The contention of Elections Canada is that if the net effect is that the federal party paid for the ad, that should be included in their cap. Yet, nowhere in the submission by Elections Canada does it make mention of Mr. Stoffer's case; nor did it make mention of Libby Davies' case; nor did it make mention of the federal NDP exceeding their cap; nor did it make mention of the Liberal Party of Canada exceeding their cap when they engaged in exactly the same practices as we did.
Again, I cannot understand for the life of me how, if two parties engage in the same practice, only one party could be deemed to be in violation. You're either both in violation or you're both not. You can't have one without the other. Yet that is what we have seen from Elections Canada. Again, that is why it is my fervent wish and the wish of our party to have this case heard as quickly as possible.
I don't know when it's going to be heard. Chair, obviously there are many, many cases before the courts. If I had my way, I would certainly have this case dealt with today. I would have the proceedings start today. Unfortunately, people other than me make those decisions as to when individual cases will be held.
Chair, one of the reasons I brought our affidavit to this committee is to outline not only to members of this committee—who I'm sure will ignore it, because again, they're not interested in getting to the truth—but to the members of the media the inconsistent behaviour of Elections Canada in this case, because it doesn't make sense. How can you take two examples, in a side-by-side comparison of two candidates—the amounts may vary, but the methodology is absolutely the same—and you have one candidate deemed to be in violation of elections law and another candidate who followed exactly the same practices deemed to be not in violation? How can that happen? In my view, it can't.

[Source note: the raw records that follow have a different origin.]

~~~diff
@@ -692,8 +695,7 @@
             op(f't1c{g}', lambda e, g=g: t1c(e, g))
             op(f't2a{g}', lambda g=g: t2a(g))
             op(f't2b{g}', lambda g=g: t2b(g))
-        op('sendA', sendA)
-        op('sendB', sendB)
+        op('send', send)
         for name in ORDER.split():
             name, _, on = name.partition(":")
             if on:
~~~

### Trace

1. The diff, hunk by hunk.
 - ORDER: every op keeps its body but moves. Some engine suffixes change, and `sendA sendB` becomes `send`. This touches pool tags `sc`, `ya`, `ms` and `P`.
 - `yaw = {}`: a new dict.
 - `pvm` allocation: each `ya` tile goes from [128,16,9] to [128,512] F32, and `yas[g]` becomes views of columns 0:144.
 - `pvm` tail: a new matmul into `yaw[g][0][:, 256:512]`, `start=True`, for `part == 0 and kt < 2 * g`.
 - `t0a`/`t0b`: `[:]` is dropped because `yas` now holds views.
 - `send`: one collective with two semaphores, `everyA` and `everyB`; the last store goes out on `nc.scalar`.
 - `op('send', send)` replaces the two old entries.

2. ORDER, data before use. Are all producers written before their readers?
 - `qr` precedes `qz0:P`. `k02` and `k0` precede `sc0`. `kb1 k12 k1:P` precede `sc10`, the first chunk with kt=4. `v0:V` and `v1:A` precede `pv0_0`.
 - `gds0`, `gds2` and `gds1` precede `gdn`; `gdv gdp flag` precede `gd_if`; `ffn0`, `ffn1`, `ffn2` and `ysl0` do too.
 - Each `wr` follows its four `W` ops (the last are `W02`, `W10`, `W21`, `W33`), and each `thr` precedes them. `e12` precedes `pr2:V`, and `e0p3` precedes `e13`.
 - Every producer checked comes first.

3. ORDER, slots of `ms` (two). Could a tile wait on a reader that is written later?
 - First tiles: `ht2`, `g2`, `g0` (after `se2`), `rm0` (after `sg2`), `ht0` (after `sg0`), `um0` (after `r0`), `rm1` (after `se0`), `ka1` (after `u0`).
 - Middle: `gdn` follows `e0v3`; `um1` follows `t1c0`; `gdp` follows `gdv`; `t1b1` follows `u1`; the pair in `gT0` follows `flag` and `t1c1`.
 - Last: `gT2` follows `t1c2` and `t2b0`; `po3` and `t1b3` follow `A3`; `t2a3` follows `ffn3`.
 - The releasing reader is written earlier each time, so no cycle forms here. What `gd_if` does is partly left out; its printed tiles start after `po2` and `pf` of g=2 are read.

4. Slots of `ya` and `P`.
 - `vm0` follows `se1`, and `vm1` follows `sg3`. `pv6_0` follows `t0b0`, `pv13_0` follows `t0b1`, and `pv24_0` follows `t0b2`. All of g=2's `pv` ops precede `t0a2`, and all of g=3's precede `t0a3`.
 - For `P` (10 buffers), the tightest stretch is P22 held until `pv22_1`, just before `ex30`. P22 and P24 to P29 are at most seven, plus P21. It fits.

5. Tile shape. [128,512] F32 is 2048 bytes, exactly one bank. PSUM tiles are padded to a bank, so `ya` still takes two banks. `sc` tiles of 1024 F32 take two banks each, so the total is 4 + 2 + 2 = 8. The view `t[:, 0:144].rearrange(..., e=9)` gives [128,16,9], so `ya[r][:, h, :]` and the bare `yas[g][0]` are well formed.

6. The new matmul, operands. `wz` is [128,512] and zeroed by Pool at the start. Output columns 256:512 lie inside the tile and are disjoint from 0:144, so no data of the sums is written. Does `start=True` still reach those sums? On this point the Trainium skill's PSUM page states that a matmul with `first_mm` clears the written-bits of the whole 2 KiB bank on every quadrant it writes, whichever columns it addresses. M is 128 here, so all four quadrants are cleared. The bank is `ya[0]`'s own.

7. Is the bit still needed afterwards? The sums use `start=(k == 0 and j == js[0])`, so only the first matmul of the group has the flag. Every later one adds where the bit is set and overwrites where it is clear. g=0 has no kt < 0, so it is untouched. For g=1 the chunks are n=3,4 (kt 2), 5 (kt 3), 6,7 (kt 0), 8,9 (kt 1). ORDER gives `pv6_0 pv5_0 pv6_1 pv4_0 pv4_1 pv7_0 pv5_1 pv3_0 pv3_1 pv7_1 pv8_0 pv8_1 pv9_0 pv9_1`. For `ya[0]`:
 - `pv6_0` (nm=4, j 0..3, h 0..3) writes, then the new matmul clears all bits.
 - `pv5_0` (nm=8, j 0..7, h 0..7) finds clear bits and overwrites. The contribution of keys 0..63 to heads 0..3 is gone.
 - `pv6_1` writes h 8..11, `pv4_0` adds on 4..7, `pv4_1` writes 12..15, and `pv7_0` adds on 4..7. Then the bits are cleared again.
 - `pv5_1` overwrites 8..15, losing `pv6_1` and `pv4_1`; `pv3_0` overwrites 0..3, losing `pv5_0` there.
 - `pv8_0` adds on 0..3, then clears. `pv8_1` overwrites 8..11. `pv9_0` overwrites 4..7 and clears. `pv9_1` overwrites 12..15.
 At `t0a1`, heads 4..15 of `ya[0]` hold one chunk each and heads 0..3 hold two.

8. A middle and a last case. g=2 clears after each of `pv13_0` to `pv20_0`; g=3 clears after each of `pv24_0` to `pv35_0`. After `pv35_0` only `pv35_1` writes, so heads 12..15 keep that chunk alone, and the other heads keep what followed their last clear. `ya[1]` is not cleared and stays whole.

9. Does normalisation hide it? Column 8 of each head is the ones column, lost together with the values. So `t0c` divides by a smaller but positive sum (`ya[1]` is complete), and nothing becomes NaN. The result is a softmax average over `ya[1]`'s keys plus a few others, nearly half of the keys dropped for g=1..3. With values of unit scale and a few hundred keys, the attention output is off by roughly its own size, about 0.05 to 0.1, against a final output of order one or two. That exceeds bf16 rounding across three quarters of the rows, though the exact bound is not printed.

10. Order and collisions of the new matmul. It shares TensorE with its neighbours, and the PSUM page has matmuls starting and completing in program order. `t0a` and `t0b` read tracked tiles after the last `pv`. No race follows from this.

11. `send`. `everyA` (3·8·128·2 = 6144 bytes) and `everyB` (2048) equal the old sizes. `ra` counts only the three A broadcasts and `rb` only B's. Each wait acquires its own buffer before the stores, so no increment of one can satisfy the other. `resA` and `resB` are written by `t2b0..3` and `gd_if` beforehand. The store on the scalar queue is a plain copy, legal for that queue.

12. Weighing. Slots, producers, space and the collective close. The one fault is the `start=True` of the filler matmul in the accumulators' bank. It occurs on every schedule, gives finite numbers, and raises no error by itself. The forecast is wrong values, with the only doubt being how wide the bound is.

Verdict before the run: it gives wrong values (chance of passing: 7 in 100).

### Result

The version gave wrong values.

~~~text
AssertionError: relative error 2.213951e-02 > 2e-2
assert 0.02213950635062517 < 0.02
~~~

I guess it did. I guess charges were laid, but it doesn't mean they were right. That's why we are engaging in a legal pursuit to overturn the ruling of Elections Canada. That's what we should be doing.
I would humbly suggest, Chair, that if any of the other parties were in this situation, they would do exactly the same thing, as they should, to protect not only their own candidates but their own integrity and reputation, and to prove in a court of law that there was no violation of any sort with respect to our practices in the 2006 election. It is our legal right, and frankly, I believe it's our obligation to bring this case forward.
I honestly don't know where the problem lies in Elections Canada, why they had only singled out the Conservative Party. I'm not going to try to presuppose that; I'm only saying I am confused. I cannot understand why, when it is completely evident that other candidates in other parties engaged in similar practices, only one political party was singled out.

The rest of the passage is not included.